- [ABOUT THIS TASK] Each line of the listing that includes "Steps" should be reported.

- [DATA TO EXAMINE]
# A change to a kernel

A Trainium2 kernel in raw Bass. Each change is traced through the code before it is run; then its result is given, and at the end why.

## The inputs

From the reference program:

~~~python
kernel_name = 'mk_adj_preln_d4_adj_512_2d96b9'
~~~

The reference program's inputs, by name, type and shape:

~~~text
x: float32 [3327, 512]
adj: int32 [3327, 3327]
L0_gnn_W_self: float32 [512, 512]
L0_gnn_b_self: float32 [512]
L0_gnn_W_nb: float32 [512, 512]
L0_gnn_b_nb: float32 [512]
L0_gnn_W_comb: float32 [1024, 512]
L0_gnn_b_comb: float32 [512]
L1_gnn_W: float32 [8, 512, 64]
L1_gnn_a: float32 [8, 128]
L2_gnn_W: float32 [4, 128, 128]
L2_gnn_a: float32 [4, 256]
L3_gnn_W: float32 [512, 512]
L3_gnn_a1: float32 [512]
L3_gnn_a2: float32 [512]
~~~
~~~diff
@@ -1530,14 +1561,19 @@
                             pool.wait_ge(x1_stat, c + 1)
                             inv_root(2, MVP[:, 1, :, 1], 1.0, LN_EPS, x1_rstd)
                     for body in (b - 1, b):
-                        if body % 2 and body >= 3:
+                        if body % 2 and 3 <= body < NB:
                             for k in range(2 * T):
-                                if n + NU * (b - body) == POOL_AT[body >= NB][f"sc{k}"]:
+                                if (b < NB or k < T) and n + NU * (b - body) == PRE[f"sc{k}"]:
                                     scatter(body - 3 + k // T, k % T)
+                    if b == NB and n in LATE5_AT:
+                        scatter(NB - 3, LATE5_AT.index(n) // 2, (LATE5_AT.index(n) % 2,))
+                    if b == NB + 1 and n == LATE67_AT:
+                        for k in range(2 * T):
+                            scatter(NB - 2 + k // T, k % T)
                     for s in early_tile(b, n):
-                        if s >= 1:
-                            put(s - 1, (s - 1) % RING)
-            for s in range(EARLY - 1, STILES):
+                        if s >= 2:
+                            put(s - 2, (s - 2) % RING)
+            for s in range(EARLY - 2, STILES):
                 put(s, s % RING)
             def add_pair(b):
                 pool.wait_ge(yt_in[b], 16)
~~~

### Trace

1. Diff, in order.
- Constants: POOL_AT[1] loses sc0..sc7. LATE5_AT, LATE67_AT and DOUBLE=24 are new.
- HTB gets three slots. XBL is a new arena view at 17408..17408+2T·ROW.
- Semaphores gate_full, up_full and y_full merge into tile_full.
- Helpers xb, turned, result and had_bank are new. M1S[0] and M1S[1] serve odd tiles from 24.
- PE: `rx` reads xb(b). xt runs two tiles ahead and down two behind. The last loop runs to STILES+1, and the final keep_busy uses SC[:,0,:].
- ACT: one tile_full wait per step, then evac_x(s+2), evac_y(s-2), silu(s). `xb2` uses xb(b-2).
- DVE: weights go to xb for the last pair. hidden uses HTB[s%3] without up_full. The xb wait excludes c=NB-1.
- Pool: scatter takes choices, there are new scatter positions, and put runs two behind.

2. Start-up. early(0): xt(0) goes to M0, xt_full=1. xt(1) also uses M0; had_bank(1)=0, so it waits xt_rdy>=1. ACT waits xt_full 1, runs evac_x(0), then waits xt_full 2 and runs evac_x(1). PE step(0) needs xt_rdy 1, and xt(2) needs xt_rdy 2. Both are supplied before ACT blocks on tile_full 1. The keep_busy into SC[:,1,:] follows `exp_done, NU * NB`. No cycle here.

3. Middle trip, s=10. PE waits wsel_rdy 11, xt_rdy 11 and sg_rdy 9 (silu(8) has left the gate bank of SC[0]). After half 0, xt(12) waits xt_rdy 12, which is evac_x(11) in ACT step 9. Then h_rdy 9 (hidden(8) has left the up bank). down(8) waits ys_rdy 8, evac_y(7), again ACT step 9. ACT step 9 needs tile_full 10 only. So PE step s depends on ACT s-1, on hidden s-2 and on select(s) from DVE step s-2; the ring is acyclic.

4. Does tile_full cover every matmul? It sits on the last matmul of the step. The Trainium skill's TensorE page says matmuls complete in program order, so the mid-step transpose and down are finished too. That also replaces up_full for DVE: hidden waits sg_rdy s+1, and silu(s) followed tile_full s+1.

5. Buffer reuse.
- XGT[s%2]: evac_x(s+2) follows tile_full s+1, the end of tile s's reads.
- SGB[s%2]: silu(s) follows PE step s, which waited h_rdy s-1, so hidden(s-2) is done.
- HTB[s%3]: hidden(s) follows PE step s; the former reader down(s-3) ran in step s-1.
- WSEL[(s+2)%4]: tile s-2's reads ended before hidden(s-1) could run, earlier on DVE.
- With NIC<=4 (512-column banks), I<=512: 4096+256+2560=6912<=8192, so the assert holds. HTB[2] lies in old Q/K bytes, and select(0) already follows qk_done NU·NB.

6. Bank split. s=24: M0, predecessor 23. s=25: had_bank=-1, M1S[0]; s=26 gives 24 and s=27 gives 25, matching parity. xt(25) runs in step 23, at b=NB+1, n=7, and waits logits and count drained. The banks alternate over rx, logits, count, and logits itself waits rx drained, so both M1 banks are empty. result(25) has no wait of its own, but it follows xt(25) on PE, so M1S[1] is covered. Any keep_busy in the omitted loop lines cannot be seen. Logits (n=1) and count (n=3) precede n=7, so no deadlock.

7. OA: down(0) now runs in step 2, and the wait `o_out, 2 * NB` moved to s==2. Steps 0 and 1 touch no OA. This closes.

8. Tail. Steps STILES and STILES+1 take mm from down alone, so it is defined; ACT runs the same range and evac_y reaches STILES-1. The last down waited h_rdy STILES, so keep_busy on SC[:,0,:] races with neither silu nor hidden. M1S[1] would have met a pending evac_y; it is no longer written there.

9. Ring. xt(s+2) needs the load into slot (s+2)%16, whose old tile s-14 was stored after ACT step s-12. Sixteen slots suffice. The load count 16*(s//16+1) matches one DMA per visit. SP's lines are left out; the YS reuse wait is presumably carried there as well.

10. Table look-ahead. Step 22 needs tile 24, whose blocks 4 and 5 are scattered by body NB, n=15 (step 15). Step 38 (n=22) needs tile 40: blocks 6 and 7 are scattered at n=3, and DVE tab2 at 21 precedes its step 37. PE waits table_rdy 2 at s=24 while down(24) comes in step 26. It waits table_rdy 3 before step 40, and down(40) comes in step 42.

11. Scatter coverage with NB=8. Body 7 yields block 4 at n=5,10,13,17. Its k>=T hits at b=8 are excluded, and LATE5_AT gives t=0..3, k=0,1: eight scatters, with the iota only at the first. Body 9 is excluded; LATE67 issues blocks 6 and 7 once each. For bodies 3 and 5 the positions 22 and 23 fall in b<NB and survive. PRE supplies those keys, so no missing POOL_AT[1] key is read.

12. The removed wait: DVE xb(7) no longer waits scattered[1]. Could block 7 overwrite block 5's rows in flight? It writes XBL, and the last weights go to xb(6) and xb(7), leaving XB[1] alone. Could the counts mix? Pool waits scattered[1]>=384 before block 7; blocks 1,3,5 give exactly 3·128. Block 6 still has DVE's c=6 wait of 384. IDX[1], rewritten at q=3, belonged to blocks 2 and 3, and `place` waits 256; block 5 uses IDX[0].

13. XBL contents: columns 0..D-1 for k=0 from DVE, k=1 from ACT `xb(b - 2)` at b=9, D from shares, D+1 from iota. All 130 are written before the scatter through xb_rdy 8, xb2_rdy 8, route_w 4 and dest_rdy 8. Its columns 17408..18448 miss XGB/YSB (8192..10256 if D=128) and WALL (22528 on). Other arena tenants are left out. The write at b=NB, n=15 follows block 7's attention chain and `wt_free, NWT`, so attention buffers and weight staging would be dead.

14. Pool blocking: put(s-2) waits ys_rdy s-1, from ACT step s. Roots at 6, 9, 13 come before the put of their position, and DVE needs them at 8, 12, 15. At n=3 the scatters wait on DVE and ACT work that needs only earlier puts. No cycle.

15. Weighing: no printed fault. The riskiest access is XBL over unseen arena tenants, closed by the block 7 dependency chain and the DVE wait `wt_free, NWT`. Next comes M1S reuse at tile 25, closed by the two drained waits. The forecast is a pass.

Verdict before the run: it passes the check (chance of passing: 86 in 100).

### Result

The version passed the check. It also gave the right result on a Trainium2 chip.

- [REPLY TO THE TASK]
7. OA: down(0) now runs in step 2, and the wait `o_out, 2 * NB` moved to s==2. Steps 0 and 1 touch no OA. This closes.
8. Tail. Steps STILES and STILES+1 take mm from down alone, so it is defined; ACT runs the same range and evac_y reaches STILES-1. The last down waited h_rdy STILES, so keep_busy on SC[:,0,:] races with neither silu nor hidden. M1S[1] would have met a pending evac_y; it is no longer written there.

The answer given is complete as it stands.